**Supplied data:**
━━━━━━━━━━━━━━━━

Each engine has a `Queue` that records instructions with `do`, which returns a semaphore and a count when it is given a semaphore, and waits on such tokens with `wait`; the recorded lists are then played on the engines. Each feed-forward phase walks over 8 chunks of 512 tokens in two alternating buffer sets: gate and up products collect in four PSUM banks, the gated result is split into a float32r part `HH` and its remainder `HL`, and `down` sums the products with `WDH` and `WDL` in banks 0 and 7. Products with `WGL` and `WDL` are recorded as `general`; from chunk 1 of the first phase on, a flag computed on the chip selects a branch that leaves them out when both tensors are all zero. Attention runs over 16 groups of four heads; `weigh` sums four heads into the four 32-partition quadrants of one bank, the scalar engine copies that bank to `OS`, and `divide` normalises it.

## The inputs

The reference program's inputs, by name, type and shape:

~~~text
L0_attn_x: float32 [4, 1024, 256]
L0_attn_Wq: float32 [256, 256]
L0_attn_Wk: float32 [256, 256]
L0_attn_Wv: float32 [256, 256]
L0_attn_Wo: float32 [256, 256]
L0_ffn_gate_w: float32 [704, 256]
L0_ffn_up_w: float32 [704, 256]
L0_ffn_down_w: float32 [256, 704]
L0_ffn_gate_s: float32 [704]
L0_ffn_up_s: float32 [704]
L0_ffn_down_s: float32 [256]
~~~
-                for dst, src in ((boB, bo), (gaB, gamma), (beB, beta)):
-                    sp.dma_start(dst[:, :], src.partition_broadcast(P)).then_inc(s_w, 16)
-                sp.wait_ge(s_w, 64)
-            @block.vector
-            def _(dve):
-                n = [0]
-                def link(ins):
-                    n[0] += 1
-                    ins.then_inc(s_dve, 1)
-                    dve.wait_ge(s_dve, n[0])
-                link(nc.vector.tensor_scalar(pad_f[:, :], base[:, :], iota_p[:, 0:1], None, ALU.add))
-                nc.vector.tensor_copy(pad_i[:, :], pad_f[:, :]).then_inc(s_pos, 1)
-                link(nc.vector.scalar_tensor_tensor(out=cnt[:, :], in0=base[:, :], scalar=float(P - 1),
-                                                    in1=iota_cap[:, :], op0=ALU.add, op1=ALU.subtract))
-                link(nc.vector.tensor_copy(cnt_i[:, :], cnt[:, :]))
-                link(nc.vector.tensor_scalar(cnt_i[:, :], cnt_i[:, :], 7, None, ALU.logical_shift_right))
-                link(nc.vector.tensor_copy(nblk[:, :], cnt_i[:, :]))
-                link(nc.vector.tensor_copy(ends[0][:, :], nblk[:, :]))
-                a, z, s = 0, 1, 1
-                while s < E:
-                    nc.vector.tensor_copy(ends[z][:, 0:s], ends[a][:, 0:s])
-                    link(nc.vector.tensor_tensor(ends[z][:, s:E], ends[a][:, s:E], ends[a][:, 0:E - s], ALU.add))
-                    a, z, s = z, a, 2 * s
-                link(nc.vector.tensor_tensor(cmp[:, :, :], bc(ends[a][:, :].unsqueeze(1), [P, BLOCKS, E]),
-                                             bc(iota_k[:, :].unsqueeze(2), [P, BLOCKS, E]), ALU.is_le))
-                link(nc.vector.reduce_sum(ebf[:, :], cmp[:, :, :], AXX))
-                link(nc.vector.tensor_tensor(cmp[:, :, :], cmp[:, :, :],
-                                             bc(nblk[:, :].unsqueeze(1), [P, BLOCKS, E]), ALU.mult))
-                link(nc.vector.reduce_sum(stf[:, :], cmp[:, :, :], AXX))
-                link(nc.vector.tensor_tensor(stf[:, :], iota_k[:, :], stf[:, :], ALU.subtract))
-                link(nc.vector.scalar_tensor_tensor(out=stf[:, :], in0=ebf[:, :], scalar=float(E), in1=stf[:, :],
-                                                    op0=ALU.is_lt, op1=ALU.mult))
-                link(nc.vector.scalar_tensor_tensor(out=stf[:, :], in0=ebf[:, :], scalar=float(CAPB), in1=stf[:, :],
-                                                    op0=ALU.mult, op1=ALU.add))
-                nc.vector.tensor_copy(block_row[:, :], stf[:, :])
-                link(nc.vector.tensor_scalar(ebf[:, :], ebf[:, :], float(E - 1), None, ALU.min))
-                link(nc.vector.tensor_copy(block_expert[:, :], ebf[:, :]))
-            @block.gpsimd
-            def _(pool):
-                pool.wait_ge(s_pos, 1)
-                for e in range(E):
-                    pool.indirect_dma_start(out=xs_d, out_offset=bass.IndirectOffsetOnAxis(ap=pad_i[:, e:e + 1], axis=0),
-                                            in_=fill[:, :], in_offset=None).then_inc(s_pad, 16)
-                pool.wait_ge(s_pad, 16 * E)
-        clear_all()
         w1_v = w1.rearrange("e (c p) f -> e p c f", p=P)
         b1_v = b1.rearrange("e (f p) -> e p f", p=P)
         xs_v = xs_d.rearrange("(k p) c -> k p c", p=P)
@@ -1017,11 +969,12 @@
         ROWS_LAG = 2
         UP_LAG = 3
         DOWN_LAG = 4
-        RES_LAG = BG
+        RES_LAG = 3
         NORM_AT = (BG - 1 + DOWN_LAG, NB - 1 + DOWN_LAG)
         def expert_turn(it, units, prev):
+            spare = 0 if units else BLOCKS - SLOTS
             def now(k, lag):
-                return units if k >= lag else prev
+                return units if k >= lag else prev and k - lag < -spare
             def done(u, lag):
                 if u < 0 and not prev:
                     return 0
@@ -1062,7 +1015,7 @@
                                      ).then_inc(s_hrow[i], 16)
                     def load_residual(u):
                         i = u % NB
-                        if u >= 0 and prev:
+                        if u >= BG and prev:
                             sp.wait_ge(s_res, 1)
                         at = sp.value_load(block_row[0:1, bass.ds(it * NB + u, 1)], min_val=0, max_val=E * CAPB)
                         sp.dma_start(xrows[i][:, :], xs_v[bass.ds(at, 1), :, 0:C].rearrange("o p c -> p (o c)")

━━━━━━━━━━━━━━━━

**Task prompt:** Tally the lines in these entries that have the string "BLOCKS" in them, then answer with the count and nothing else.

**Written solution:** 4